I think the patch in #15 strikes a nice balance between pragmatism and strictness. It just silently ignores CSS file URLs when CSS aggregation is off. It doesn't ever get in your way. It doesn't require you to keep two pieces of configuration in sync. It doesn't require us to start altering other forms with additional validation logic and messages.

Combined with the fact that the CDN module will by default not serve CSS files from a CDN (since #2827998: Add a new default option to the CDN UI: "all files except CSS+JS", and make this the new default of the CDN module, include upgrade path), I think this adequately addresses the majority use case. We can add a warning message in the future if the need arises. But I'd rather not, because it slows things down and gets in the way.
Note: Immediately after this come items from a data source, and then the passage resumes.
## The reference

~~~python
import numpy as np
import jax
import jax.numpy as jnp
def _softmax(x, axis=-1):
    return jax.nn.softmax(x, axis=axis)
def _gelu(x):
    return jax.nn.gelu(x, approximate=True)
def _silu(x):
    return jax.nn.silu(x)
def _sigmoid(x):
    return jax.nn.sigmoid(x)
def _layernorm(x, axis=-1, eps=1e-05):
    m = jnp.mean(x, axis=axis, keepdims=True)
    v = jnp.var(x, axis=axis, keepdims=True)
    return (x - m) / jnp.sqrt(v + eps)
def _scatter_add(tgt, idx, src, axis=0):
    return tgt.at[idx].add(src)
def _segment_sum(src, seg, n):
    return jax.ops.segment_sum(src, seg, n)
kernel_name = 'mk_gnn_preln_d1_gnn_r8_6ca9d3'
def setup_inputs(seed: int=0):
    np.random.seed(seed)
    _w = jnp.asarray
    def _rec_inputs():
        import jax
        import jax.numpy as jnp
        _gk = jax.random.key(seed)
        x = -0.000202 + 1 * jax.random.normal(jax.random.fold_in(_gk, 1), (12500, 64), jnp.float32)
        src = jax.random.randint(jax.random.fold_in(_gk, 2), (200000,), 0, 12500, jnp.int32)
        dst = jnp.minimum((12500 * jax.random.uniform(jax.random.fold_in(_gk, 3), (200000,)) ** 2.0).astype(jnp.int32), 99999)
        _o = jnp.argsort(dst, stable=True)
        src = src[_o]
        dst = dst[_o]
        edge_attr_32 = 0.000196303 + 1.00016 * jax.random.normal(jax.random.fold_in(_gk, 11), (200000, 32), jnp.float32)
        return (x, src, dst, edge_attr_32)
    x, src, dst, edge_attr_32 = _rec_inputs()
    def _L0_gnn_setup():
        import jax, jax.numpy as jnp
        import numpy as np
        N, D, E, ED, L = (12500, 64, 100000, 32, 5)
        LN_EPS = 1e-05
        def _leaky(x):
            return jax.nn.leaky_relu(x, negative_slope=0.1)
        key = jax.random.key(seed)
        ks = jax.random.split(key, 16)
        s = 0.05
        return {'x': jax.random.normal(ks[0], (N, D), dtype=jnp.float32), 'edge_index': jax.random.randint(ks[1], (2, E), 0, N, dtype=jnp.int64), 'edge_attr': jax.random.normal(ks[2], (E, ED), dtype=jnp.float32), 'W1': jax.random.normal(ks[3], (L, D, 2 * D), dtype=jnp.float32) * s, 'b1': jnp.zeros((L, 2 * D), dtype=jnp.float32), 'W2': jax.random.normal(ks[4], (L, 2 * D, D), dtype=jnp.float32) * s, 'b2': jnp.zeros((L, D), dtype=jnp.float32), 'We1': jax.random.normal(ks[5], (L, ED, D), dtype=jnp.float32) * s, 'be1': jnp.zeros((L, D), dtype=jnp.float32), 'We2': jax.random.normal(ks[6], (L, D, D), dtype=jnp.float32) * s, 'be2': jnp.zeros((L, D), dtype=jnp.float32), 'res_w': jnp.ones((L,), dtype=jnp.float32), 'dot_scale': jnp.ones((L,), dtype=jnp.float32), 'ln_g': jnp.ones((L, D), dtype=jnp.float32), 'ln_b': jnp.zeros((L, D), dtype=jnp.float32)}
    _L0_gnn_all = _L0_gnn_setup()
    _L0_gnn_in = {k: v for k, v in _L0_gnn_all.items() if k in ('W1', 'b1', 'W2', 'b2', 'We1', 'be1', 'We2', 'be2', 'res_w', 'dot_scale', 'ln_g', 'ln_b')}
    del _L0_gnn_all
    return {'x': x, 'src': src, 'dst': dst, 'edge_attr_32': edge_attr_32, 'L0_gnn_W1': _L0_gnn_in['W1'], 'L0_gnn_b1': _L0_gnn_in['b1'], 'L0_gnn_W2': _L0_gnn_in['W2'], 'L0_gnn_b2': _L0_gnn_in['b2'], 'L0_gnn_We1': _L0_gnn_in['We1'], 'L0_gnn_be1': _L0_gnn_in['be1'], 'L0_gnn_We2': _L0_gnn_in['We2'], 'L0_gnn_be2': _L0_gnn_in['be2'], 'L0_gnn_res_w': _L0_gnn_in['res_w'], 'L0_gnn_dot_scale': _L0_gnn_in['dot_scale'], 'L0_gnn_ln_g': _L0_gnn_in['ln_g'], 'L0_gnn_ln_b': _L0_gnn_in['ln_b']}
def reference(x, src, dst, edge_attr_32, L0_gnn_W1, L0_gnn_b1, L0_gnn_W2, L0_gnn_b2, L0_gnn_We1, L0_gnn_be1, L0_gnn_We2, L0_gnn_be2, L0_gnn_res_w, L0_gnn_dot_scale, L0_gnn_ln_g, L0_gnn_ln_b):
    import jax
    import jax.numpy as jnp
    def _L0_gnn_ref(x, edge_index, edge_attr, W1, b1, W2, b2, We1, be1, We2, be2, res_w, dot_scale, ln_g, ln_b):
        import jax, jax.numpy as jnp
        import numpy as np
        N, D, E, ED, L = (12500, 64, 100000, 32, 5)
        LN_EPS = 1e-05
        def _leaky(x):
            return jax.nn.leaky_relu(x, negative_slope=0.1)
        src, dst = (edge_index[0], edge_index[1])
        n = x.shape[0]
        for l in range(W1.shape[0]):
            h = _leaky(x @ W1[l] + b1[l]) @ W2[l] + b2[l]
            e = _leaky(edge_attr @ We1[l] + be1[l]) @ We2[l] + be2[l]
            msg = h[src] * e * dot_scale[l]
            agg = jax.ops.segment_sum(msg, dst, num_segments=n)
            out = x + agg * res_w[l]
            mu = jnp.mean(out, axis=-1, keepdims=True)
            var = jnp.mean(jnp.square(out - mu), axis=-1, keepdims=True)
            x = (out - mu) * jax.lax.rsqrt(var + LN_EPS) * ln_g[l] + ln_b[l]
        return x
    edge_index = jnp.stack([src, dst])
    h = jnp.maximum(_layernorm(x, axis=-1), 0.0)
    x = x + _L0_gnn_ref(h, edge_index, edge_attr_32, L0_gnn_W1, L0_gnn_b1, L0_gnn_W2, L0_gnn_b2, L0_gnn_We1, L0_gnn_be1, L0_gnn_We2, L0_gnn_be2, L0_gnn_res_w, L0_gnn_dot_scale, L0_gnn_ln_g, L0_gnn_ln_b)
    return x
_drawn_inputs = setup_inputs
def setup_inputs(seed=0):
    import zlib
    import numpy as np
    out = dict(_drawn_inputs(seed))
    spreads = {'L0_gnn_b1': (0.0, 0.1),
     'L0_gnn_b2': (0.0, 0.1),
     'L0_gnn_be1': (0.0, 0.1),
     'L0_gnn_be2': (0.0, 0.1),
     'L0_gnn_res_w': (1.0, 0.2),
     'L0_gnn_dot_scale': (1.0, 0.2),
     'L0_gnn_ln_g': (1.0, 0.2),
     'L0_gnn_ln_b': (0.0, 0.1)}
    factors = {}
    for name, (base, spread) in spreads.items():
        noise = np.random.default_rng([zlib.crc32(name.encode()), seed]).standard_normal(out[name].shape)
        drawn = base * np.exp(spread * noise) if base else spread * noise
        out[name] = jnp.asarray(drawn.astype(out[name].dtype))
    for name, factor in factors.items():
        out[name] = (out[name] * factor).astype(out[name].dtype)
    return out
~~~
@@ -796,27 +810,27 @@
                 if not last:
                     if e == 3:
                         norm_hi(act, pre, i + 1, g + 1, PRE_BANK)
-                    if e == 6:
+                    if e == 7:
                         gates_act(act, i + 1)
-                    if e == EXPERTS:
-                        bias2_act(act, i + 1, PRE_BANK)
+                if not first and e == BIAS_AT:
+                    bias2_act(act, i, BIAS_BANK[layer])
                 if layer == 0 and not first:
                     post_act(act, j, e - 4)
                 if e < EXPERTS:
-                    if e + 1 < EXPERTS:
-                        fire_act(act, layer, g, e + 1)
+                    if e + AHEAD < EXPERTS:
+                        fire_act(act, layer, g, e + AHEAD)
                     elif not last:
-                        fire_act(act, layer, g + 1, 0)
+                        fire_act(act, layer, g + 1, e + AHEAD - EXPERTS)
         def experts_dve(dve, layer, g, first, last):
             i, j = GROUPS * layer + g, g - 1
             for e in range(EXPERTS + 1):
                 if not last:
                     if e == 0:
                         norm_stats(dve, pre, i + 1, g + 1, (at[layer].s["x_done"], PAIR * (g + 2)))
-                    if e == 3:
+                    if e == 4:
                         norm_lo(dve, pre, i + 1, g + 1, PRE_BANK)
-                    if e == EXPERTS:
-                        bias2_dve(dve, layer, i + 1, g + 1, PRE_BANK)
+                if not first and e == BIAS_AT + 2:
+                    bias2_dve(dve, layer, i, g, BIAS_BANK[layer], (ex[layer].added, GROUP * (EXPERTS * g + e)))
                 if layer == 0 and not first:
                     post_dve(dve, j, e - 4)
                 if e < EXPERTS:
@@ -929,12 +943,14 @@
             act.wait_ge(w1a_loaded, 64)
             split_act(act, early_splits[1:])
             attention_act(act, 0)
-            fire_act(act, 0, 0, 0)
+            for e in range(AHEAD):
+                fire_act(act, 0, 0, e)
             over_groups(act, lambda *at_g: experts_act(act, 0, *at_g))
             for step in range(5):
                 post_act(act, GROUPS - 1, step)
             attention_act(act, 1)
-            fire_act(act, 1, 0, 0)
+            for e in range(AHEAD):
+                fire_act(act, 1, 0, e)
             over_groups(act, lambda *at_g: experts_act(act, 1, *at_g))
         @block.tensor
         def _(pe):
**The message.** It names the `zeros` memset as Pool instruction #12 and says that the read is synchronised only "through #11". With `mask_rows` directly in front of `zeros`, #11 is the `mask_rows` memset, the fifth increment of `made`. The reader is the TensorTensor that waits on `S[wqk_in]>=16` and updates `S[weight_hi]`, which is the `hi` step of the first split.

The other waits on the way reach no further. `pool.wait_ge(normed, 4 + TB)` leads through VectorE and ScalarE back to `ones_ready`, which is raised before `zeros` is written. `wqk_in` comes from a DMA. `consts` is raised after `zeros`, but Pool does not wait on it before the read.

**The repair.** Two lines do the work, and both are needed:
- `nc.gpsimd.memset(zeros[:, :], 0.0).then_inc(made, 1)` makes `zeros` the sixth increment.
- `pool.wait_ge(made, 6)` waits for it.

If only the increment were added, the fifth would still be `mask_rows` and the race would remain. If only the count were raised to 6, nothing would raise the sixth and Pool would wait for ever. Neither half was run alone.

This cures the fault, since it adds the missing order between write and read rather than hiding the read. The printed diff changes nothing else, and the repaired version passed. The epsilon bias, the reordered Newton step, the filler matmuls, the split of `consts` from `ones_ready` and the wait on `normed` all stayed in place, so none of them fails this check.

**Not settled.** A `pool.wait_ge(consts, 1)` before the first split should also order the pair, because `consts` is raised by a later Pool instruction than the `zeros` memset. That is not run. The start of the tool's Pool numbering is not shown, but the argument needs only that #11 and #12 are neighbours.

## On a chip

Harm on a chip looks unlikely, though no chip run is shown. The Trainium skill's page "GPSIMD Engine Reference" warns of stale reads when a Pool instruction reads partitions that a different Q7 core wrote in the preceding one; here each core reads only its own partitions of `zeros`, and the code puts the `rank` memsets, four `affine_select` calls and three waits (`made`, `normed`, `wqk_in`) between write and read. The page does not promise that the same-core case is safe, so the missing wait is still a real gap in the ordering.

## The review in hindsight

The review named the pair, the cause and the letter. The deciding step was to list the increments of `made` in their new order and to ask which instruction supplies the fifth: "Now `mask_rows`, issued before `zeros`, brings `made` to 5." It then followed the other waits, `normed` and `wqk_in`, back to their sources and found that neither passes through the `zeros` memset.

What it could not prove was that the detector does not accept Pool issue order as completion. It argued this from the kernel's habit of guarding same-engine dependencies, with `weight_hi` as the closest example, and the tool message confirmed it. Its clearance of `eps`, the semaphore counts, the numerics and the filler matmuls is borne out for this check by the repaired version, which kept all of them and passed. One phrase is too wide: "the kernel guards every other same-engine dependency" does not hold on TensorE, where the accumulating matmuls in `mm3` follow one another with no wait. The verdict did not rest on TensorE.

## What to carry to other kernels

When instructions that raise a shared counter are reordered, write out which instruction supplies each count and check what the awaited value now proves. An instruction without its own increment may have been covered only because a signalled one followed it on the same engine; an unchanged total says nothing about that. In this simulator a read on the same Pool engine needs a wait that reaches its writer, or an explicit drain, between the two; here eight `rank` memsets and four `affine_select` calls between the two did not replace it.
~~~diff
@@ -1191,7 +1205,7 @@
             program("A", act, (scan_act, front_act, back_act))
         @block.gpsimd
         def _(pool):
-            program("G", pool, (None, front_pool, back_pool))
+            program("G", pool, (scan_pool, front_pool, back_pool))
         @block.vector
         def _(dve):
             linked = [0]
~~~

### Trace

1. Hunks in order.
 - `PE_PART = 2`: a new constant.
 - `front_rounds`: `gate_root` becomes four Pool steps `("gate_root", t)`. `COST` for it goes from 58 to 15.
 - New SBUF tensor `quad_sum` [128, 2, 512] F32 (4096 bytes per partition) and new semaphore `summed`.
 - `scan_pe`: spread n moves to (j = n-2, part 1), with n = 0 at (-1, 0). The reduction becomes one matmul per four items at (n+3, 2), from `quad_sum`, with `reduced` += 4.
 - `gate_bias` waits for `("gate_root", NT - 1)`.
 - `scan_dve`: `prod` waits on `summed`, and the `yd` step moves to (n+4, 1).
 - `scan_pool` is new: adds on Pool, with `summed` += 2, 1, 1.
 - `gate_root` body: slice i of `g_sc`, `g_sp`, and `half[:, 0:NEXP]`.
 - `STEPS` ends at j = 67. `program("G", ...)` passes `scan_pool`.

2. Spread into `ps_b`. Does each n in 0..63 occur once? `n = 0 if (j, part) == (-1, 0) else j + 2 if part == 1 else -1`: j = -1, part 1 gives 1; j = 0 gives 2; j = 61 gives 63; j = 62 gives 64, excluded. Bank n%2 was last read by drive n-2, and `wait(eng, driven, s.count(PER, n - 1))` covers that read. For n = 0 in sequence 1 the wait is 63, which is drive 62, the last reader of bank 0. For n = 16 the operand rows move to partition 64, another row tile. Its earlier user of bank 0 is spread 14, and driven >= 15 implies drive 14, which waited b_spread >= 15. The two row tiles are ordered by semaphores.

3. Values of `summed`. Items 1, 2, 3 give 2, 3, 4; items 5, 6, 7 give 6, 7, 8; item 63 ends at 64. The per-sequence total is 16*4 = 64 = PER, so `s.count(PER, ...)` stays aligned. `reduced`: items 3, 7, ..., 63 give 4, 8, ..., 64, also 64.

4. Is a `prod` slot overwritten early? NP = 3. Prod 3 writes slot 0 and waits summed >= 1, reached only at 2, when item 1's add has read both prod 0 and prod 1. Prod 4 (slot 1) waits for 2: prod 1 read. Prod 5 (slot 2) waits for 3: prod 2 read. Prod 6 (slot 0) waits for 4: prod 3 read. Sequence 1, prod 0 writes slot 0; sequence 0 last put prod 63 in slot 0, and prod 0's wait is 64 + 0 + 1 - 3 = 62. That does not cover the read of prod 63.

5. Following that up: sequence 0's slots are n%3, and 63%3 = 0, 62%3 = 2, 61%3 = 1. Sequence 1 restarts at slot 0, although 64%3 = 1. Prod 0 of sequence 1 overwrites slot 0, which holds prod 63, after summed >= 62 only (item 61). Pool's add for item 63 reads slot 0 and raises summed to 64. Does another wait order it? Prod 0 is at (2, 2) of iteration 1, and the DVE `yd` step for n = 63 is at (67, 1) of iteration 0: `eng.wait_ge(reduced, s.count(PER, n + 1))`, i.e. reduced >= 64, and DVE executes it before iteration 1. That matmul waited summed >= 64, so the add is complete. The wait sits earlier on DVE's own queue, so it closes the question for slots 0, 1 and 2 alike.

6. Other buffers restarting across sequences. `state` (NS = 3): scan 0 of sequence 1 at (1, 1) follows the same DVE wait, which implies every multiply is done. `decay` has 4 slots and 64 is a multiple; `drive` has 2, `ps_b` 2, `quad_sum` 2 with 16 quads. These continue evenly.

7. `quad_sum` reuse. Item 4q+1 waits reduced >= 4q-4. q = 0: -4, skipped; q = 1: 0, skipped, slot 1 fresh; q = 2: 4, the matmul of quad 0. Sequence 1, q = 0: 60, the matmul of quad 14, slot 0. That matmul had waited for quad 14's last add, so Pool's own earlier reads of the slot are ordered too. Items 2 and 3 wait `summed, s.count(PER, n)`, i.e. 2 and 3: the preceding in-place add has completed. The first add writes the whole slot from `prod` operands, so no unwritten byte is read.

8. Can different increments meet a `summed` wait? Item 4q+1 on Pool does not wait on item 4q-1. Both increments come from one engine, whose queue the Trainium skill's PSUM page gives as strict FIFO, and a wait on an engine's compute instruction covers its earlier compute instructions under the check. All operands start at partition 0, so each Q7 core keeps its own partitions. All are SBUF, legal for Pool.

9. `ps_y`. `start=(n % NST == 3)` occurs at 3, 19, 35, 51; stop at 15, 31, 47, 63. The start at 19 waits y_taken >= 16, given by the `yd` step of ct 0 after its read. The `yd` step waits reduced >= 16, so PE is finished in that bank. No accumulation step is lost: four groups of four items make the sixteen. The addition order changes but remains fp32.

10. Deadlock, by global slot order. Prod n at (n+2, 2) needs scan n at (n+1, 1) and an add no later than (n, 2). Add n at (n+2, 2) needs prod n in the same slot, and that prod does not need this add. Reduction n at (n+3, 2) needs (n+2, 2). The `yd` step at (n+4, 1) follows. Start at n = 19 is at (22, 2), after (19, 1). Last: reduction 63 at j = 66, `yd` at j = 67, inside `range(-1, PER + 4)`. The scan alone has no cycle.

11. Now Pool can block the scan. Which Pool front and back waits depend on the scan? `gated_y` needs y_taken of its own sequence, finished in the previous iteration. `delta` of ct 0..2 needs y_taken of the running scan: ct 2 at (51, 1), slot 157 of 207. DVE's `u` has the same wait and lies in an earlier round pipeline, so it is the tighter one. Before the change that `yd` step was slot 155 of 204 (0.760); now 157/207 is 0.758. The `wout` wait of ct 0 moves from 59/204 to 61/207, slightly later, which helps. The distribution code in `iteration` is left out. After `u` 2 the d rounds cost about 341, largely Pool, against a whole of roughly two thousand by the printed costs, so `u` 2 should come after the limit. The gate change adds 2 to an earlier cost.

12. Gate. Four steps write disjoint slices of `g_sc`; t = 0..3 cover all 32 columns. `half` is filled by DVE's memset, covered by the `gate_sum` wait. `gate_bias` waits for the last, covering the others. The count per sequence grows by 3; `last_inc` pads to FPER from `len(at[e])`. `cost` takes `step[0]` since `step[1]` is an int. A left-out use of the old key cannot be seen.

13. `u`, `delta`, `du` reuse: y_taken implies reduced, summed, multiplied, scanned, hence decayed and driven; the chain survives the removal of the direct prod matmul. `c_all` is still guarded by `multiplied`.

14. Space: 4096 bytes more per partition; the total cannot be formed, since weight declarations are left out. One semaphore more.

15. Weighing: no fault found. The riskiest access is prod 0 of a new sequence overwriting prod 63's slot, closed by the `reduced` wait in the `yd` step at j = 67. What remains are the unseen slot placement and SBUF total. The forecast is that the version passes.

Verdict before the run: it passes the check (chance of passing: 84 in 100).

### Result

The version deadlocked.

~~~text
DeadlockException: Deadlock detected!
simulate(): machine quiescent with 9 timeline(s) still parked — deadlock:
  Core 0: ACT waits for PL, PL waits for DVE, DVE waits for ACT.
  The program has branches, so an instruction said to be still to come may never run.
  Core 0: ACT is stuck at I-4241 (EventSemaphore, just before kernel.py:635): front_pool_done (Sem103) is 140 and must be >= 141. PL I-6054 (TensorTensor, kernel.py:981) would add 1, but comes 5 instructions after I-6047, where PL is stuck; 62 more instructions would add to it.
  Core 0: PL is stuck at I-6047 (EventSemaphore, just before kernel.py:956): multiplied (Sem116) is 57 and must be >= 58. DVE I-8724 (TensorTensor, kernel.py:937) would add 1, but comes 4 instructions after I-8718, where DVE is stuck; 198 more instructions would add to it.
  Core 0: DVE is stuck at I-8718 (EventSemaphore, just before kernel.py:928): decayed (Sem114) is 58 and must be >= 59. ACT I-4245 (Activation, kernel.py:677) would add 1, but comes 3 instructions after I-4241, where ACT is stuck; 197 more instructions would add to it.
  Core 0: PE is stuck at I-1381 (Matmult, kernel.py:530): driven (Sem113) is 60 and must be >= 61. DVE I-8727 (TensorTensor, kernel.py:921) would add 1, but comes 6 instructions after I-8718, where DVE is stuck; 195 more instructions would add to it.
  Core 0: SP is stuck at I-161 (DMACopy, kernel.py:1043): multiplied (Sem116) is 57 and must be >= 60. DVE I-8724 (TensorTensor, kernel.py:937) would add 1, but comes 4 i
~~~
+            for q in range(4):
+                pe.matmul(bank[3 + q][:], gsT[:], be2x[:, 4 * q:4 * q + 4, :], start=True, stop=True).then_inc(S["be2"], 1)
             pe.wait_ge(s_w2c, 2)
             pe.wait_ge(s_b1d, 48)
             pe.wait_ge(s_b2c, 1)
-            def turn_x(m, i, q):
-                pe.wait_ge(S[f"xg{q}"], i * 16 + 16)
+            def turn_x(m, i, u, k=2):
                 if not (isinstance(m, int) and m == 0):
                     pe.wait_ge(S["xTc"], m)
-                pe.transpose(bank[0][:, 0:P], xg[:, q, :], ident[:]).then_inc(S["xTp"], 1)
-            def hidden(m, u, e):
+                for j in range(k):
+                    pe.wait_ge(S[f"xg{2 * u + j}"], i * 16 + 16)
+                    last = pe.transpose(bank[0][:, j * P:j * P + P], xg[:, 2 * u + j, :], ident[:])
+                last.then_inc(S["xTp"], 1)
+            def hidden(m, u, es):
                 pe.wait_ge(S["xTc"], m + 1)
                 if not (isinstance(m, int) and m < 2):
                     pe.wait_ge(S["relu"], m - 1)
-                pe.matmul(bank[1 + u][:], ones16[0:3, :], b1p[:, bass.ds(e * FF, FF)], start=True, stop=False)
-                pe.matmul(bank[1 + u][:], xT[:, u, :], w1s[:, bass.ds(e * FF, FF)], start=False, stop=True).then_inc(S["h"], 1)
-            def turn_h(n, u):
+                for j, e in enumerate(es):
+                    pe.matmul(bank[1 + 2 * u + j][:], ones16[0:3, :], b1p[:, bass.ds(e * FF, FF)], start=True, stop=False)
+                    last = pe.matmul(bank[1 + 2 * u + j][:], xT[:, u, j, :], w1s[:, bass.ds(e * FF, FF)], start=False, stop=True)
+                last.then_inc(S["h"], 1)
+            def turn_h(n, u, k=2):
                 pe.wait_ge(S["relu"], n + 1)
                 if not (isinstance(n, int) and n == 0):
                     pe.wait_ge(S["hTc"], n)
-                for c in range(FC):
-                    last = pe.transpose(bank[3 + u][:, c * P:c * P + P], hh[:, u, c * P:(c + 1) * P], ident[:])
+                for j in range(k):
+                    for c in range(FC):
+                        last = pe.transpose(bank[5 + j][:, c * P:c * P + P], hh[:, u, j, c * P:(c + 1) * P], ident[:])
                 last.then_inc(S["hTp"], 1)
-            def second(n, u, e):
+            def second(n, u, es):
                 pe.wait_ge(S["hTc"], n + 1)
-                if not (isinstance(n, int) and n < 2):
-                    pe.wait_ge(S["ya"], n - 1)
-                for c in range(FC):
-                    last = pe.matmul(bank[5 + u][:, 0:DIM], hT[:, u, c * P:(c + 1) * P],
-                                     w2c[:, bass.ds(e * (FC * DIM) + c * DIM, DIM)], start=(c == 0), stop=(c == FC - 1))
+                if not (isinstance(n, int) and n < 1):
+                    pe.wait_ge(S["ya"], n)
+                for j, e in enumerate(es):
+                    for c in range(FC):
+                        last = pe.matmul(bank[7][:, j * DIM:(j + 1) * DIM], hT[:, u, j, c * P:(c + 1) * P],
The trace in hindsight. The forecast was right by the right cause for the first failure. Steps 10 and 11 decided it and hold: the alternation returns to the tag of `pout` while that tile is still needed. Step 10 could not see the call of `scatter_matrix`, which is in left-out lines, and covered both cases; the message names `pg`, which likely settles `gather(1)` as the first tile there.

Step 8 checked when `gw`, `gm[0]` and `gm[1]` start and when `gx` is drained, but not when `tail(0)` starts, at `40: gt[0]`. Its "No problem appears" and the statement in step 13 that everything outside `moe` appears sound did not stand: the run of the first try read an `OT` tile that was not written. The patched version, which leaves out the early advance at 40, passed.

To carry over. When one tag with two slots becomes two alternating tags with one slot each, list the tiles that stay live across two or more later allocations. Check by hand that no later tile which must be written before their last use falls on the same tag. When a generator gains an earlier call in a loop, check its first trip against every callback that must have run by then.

Looks like a very good compromise. Intentionally disabling CSS aggregation for a site means you either have issues to fix that should get you worried or you know what you're doing and you can find workarounds for the CDN module.

Also agreed that settings.local.php is the way to go for sustainable dev mode rather than clicking around. And if you can deal with sites.php, surely you can deal with settings.local.php anyway.

#17 is a compelling reason to go with the patch in #15 IMHO. Also, with #2827998: Add a new default option to the CDN UI: "all files except CSS+JS", and make this the new default of the CDN module, include upgrade path now committed, the need should erode as time goes by.

Excellent, thanks for sharing your perspective, @anavarre!